This study was carried out to investigate the physiological activities of the ethanol extract from Gymnopilus spectabilis mycelium (EGM) and of the supernatant obtained from fermentation broth (SGB). The contents of polysaccharides, phenol compounds and total ${\beta}-glucans$ of EGM were found to be 80.14%, 3.5 mg/ml and 5.91%, respectively and those for SGB were 78.68%, 3.32 mg/ml and 3.28%, respectively. Both EGM and SGB exhibited dose-dependent nitrate-scavenging abilities at pH 1.2. In addition, both EGM and SGB on the autoxidation rate of the linoleic acid demonstrated powerful antioxidant activities at 1 mg/ml level. With respect to fibrolytic activity, EGM showed 1,180 unit/g, which was the same activity as streptokinase, while SGB was 1,011 unit/g.

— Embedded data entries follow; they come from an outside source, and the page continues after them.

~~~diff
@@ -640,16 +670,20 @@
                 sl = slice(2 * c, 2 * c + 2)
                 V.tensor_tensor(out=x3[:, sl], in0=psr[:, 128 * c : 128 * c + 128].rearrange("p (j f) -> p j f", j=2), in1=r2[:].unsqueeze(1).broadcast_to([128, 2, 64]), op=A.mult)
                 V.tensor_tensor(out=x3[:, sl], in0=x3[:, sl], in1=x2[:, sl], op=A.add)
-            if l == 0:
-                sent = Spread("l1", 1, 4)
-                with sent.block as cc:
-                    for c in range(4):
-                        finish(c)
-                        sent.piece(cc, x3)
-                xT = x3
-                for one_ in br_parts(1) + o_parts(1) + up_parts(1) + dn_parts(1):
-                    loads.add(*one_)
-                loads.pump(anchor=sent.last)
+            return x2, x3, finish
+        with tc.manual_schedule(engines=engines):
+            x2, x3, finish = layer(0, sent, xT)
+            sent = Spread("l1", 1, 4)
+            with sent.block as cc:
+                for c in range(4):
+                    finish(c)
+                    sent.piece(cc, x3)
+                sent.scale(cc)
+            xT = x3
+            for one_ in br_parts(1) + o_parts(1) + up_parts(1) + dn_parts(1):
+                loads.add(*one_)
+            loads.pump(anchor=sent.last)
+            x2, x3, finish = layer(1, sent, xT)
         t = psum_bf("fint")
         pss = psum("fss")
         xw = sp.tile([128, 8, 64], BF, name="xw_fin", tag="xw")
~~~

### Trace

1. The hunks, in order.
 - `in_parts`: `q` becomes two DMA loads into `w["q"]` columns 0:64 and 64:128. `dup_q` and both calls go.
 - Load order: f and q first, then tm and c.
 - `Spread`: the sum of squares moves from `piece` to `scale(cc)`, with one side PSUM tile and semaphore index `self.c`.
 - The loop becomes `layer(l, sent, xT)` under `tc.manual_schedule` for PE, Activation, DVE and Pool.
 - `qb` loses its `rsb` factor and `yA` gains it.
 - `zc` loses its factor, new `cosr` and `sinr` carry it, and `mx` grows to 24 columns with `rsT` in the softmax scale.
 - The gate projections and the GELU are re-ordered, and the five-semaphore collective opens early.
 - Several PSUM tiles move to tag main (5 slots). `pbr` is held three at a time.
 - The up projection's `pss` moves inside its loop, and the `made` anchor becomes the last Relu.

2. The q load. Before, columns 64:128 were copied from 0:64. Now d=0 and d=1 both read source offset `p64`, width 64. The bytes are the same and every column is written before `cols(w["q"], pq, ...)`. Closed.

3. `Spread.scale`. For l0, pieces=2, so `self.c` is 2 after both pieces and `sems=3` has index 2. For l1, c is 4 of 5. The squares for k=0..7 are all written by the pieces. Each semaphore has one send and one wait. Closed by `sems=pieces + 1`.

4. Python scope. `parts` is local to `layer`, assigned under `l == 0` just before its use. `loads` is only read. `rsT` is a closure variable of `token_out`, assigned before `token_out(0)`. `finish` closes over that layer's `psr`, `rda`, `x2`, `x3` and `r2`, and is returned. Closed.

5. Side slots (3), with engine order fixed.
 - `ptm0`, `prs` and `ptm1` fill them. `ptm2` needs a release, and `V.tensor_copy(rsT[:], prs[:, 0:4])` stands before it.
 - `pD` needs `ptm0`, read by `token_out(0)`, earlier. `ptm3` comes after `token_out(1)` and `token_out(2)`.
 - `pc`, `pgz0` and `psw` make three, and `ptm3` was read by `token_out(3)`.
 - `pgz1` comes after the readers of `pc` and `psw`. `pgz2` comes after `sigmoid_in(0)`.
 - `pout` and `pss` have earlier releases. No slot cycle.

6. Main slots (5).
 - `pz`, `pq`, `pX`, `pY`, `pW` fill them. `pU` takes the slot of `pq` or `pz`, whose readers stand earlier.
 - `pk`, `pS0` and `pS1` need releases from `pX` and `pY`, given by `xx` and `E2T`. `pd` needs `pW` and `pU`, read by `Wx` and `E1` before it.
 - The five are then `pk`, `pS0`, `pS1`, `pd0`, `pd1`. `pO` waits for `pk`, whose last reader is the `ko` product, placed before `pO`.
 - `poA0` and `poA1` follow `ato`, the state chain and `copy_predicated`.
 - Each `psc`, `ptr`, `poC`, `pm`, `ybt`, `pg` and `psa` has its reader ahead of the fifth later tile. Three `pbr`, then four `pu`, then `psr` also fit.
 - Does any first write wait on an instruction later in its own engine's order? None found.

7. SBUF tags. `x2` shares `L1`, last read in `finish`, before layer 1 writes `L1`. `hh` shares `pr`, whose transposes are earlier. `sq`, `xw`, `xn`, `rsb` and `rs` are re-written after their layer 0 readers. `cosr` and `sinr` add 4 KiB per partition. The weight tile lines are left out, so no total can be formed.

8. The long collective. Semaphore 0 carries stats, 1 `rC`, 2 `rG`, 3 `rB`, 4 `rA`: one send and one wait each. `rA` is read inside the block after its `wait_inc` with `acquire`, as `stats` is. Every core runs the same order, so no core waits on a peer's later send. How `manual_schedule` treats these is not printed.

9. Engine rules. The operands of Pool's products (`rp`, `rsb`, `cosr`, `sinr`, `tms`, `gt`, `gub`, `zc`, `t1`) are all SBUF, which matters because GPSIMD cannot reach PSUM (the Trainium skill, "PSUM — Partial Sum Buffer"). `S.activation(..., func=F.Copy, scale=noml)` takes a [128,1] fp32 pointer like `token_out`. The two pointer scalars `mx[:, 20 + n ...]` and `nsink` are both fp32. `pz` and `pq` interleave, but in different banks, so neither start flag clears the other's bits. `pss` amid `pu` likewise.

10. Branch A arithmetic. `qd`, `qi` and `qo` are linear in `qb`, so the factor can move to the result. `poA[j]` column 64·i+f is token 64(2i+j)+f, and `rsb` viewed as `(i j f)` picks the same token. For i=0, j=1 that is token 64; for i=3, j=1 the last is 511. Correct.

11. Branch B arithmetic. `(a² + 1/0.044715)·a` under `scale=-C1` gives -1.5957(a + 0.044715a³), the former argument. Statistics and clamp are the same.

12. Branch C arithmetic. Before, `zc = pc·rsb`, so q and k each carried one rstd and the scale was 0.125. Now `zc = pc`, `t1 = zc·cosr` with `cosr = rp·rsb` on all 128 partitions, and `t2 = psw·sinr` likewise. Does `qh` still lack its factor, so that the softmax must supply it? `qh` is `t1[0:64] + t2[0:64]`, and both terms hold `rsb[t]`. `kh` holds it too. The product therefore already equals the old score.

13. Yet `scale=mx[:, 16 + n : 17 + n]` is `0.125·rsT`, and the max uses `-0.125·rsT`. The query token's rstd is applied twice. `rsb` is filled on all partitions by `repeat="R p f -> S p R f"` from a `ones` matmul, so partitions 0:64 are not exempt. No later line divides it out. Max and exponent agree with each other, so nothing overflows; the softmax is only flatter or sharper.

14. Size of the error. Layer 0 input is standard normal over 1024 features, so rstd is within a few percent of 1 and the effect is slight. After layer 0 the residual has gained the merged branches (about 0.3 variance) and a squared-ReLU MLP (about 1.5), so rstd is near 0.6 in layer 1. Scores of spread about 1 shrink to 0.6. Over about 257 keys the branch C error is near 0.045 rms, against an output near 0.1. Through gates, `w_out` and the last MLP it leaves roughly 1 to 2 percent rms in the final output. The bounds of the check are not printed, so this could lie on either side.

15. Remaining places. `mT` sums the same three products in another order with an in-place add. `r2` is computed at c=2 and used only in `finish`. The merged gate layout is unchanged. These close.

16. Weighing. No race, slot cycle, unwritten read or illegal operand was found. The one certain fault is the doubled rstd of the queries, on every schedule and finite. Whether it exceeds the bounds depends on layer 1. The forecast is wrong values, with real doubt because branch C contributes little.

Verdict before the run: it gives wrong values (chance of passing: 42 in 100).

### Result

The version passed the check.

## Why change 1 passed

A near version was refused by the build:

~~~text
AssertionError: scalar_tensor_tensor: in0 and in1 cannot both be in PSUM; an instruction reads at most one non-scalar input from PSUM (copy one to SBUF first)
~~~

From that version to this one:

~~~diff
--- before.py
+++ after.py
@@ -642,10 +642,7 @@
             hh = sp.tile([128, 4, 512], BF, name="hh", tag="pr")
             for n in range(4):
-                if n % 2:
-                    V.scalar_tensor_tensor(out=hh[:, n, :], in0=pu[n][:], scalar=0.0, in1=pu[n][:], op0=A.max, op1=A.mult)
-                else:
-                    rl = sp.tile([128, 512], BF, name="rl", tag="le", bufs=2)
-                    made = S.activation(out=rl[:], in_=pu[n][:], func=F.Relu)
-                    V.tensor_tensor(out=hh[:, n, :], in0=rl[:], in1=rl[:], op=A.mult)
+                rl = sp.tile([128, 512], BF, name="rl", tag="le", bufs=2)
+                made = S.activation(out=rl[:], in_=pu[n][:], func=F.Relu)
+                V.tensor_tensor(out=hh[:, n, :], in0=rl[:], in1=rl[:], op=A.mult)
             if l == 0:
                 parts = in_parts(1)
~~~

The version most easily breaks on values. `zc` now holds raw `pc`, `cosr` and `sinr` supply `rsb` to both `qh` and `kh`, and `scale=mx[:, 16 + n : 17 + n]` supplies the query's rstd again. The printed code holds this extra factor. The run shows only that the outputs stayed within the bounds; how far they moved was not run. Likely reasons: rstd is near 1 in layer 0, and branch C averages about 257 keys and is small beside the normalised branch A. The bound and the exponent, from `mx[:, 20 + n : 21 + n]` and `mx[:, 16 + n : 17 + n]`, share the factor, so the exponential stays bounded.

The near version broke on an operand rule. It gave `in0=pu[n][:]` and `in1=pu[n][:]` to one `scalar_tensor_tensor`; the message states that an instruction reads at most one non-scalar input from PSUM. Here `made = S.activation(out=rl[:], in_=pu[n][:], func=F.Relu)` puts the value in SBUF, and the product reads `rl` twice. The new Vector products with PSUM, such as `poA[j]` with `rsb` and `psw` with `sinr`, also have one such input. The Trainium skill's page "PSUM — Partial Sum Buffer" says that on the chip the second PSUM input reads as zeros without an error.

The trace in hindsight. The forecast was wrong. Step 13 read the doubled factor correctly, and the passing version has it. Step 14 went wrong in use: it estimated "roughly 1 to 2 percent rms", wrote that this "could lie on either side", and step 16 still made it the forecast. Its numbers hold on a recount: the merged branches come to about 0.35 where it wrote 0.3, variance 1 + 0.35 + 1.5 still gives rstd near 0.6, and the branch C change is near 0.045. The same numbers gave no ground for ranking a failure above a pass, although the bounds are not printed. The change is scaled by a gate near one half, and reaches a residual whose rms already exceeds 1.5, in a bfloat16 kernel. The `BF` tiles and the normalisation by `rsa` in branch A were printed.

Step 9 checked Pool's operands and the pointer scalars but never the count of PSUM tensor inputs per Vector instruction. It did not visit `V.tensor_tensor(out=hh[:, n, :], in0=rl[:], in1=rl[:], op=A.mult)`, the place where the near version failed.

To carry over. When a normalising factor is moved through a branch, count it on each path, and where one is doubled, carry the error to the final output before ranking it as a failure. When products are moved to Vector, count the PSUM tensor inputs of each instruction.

The angiotensin converting enzyme inhibition activity of EMG determined by both the normal and pretreatment methods were estimated to be 8.2% and 10.2%, respectively. However, SGB showed no corresponding activity. The growth inhibitory effects of EGM on AGS, A549, HeLa and NCTC cells were over 58.88%, respectively. And the growth inhibitory effects of the SGB on HeLa and NCTC cells were 44.92 and 76.76%, respectively. Also, EGM and SGB activated the components of the alternative complement pathway from 51 and 62% at the concentration of 100 mg/ml, The xanthine oxidase inhibition activities of EGM and SGB (1 mg/ml) were 9.53 and 16.92%, respectively.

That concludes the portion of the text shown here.